In parallel with the mRNA expression mentioned above, the inhibition of osteogenic differentiation was characterized by a reduction in mineral accumulation after 6 days, 10 days and 14 days of differentiation. The effects of H₂O₂ on the mineralization were visualized using Alizarin red staining (Figure 6A). The optical density (O.D.) value result showed that 400 nM of H₂O₂ significantly reduced the O.D. value by 30% compared to the control after 6 days of H₂O₂ exposure (p < 0.05; Figure 6B). There were no statistically significant changes after 10 and 14 days of differentiation, but smaller mineralized crystals were observed with a higher dose of H₂O₂ treatment, and 400 nM H₂O₂ led a decrease in mineralization by 20% and 40%. The extracellular calcium (black crystals) content was quantified by von Kossa staining (Figure 7). After 6 days of differentiation, there were smaller and fewer extensive crystals and less mineralized matrix with higher doses of H₂O₂ treatment. The colorimetric analysis showed a significant decrease in O.D. with 400 nM H₂O₂ treatment (p < 0.05; Figure 7B). After 10 days of H₂O₂ treatment, a lower number of mineralized nodules and smaller size of crystals were observed with higher concentrations of H₂O₂ treatment; the O.D. showed that 200 and 400 nM H₂O₂ led to a significant decrease in mineralization, with the least mineral deposition observed in the 400 nM H₂O₂ group (p < 0.05; Figure 7B). After 14 days of differentiation, 400 nM H₂O₂ significantly suppressed mineralization compared to the other groups (p < 0.05; Figure 7B). In conclusion, the different doses of H₂O₂ treatment resulted in varying effects on osteogenic gene expression at different time points, while mineralization was significantly reduced by H₂O₂ treatment, with the greatest reduction observed in the high treatment concentration groups after 10 and 14 days of differentiation.

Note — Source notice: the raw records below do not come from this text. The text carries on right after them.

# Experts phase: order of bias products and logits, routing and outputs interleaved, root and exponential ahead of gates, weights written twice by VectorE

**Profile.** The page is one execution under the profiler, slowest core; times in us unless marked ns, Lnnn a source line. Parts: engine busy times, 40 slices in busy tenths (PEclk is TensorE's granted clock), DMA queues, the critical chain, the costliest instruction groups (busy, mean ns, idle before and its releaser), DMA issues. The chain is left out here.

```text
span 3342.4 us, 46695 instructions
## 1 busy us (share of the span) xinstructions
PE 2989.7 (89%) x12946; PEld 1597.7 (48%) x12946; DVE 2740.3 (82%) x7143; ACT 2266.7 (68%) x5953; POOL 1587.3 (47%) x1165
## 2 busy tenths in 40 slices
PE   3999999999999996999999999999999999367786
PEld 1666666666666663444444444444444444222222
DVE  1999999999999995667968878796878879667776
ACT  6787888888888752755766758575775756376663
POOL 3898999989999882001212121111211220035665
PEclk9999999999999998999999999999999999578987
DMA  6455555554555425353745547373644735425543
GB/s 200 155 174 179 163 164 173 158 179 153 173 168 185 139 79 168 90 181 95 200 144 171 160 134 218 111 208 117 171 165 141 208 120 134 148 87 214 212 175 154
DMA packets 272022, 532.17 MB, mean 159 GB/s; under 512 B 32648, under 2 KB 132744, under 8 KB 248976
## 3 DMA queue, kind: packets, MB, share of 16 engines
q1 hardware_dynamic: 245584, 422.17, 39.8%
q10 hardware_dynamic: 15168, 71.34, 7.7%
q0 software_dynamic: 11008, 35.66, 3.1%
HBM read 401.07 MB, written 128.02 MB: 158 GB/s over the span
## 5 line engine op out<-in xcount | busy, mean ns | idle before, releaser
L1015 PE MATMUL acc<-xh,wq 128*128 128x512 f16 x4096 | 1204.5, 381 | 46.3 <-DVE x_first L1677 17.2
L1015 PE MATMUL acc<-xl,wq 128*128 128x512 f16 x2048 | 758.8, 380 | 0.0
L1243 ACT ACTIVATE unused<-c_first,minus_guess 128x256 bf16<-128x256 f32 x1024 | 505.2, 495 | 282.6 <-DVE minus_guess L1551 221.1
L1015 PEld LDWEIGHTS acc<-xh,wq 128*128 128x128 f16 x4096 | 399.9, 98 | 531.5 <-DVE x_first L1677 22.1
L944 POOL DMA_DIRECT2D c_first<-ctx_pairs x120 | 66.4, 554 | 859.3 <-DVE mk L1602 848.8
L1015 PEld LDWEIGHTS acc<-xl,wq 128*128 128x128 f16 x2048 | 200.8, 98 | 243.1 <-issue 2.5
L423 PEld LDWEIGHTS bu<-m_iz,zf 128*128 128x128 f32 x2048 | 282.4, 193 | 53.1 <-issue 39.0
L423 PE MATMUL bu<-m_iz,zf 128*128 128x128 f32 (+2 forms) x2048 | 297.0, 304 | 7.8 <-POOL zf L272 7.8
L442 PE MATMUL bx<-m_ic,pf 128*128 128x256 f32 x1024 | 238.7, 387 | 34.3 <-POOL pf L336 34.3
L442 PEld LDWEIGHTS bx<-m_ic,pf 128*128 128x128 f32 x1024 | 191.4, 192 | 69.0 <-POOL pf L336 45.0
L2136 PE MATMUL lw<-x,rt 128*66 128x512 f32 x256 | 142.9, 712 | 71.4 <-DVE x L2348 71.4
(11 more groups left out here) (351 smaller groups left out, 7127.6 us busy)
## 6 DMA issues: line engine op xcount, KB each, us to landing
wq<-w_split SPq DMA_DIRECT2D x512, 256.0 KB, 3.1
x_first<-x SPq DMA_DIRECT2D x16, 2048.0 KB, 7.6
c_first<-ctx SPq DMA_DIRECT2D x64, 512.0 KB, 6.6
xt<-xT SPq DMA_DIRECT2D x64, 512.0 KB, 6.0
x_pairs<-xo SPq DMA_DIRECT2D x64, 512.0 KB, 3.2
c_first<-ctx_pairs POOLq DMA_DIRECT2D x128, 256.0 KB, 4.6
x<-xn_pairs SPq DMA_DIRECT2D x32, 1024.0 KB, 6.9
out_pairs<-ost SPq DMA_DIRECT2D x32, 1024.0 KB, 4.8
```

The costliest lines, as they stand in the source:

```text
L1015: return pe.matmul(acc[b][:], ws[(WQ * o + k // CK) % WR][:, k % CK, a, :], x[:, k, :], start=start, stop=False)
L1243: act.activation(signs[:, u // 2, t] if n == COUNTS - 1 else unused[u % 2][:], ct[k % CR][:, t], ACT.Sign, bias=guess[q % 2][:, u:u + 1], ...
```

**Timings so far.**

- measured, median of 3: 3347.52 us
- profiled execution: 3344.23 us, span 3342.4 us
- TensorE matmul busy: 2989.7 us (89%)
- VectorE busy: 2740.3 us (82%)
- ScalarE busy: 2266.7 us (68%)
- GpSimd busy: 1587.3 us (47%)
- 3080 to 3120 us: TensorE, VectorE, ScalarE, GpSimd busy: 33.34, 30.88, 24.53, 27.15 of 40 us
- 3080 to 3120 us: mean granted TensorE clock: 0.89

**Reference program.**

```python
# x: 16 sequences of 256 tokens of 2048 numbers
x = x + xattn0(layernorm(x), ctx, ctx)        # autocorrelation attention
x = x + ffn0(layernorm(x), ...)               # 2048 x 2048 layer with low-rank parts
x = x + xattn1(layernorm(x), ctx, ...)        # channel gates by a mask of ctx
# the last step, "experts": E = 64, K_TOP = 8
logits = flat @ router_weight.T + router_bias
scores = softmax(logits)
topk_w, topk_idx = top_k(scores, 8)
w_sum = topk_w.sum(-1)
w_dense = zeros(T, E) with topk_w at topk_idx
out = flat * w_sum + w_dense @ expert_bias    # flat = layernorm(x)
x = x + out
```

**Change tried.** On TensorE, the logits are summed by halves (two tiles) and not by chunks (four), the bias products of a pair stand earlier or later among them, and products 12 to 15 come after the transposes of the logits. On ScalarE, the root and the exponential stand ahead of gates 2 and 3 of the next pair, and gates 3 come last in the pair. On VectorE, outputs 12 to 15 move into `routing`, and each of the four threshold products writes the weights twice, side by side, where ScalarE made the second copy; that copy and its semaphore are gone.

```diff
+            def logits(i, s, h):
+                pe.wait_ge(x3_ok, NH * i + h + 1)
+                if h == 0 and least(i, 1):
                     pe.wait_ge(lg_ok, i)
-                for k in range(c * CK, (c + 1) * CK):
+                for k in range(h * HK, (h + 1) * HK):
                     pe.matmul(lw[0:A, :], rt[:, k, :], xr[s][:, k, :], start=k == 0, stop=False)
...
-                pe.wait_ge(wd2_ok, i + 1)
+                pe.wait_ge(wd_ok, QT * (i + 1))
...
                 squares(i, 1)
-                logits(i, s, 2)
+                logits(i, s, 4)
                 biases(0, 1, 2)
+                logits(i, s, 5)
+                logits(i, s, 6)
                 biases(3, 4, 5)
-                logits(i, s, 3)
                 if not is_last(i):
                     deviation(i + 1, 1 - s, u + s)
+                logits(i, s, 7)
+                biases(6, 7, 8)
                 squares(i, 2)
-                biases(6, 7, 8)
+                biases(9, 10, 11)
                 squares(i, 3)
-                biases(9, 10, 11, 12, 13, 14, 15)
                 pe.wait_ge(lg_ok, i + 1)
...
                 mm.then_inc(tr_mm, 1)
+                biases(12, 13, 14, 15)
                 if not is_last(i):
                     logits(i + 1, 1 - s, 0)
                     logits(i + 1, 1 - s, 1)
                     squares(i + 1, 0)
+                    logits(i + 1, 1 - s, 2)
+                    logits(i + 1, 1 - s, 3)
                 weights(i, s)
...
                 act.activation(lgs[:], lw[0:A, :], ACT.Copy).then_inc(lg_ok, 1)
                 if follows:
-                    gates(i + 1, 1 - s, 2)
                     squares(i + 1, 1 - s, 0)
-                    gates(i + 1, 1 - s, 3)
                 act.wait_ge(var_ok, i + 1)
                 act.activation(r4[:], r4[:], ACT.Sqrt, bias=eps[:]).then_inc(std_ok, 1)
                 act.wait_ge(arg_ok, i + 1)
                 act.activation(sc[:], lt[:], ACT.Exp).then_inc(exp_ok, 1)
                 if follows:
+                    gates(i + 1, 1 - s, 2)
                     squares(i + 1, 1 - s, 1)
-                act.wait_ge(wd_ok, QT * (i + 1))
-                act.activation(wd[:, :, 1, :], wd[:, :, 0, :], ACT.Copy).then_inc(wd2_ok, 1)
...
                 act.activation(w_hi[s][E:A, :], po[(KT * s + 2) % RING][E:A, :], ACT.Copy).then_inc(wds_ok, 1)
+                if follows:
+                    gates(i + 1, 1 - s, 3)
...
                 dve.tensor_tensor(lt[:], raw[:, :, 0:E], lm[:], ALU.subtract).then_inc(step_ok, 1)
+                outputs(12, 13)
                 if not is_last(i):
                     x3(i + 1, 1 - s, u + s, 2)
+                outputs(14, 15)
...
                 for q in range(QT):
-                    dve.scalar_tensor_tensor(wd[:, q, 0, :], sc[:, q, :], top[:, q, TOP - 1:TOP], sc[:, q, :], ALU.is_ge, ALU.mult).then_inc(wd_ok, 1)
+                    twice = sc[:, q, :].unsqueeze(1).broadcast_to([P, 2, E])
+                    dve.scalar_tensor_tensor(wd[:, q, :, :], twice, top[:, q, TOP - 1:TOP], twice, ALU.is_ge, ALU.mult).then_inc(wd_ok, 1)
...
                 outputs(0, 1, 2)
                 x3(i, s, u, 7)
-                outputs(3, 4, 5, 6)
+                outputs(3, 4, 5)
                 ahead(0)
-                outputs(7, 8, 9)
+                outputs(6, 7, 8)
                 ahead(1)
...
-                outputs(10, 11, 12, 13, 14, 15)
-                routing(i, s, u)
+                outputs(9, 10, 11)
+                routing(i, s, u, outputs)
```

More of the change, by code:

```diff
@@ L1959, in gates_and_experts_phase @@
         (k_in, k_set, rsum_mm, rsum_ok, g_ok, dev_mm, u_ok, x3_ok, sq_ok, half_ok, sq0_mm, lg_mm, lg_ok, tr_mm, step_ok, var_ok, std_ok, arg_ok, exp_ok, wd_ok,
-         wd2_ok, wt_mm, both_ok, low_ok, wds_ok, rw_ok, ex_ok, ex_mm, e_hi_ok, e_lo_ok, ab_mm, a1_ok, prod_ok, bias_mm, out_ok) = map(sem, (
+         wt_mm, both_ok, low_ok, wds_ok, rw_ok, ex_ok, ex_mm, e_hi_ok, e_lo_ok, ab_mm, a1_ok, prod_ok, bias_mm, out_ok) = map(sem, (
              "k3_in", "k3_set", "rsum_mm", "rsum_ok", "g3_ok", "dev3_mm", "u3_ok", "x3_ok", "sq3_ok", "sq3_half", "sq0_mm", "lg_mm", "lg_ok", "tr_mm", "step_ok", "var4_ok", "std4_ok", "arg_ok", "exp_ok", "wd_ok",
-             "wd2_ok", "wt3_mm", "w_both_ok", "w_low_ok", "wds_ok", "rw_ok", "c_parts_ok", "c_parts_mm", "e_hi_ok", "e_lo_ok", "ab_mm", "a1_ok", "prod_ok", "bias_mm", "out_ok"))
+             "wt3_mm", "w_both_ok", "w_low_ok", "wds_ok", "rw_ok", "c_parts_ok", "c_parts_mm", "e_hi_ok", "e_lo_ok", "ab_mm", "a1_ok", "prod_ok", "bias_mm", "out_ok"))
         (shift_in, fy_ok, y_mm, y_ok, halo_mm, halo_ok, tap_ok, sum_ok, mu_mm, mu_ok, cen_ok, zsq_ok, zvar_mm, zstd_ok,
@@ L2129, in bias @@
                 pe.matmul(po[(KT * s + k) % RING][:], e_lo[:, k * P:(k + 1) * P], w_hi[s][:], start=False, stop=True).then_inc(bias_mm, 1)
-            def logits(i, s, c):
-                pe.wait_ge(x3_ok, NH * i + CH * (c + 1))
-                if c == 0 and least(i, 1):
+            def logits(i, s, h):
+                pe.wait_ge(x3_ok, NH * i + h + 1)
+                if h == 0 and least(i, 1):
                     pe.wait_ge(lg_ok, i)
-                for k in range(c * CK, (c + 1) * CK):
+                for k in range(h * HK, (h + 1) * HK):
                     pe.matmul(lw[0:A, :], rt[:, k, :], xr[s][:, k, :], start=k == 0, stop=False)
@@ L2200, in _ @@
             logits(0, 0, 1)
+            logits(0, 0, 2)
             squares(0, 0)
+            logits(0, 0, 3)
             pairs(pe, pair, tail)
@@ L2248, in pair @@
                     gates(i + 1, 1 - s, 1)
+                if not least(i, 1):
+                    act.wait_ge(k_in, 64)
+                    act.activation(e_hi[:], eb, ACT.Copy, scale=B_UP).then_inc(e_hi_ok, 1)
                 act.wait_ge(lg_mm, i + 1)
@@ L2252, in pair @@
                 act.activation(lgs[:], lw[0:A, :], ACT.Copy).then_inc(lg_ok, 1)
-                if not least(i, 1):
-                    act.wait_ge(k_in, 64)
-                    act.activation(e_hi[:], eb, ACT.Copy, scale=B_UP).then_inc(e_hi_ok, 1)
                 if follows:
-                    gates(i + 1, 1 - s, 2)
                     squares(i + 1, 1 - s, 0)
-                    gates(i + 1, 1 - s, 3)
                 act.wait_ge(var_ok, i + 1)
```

Meanwhile, under the condition of osteogenic induction differentiation, the expression of adipogenic-related genes was altered with H₂O₂ treatment. Decreases in PPARG expression with 200 nM and 400 nM H₂O₂ treatment doses were observed at 6 h (p < 0.05; Supplementary Figure). Afterward, H₂O₂ reduced the expression of PPARG (p = 0.053; Supplementary Figure), CEBPA (p < 0.05) and FABP4 (p < 0.05) after 24 h of osteogenic differentiation. In contrast, with prolonged treatment periods, 400 nM H₂O₂ significantly elevated the expression of PPARG (p < 0.05) and FABP4 (p < 0.05) after 96 h of treatment. A similar expression pattern was observed after 5 days of H₂O₂ treatment under osteogenic differentiation condition, where 400 nM H₂O₂ significantly increased the expression of PPARG (p < 0.05), CEBPA (p < 0.05) compared to the control; the expression level of FABP4 was significantly elevated by 200nM and 400 nM H₂O₂ treatment (p < 0.05) compared to the control. After 6 days of H₂O₂ treatment, 200 and 400 nM H₂O₂ treatments increased the expression of PPARG (p < 0.05; Supplementary Figure) compared to the control; 400 nM H₂O₂ treatment drastically increased the expression of FABP4 (p < 0.05; Supplementary Figure) compared to other groups. However, 100 nM H₂O₂ reduced expression of CEBPA (p < 0.05; Supplementary Figure) compared to the control. Adipogenic expression was not significantly changed by H₂O₂ treatment on day 10 and day 14.